Task statement: In the data that follows, determine how many lines contain the word "True", and give only that number.
Segment Start: Record extracts
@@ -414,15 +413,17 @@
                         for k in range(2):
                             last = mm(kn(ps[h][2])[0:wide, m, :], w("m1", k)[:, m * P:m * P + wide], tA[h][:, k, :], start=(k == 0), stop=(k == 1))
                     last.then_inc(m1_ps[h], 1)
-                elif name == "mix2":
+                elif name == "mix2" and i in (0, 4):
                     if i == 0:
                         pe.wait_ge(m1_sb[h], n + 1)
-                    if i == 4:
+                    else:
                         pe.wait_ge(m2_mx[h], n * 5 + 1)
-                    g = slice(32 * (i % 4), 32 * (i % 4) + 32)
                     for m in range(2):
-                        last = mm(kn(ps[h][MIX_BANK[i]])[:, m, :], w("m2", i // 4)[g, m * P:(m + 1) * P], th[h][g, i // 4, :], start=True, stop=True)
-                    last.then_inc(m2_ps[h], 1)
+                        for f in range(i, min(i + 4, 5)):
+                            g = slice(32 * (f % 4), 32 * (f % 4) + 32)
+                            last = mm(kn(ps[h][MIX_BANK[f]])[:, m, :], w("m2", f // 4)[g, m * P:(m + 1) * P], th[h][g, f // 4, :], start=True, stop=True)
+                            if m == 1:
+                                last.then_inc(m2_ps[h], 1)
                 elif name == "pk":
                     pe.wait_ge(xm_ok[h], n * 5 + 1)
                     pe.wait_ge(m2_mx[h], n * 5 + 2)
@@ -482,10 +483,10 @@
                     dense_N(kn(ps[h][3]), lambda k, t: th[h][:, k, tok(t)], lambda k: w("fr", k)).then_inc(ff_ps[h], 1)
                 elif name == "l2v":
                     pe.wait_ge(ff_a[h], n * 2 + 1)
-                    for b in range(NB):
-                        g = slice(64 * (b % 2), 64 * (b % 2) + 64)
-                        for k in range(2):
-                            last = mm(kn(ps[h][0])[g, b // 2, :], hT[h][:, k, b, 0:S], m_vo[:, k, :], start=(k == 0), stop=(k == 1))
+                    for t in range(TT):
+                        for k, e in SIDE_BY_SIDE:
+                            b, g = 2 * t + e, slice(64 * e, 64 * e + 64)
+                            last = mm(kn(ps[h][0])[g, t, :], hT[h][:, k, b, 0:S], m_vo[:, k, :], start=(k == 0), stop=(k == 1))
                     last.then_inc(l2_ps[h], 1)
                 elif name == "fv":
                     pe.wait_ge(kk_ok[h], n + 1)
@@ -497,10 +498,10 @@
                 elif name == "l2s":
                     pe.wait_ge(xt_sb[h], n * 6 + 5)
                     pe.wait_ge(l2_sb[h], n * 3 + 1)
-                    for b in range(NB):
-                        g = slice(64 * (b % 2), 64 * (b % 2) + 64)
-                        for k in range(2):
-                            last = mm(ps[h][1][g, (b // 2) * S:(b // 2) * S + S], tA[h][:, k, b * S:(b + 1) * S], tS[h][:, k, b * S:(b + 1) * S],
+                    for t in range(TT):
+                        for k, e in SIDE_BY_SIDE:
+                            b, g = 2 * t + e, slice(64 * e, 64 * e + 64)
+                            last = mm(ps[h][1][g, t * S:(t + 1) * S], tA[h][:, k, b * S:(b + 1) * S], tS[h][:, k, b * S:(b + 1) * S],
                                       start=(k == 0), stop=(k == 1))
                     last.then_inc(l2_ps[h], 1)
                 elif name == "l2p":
Segment End: Record extracts
Your response: 2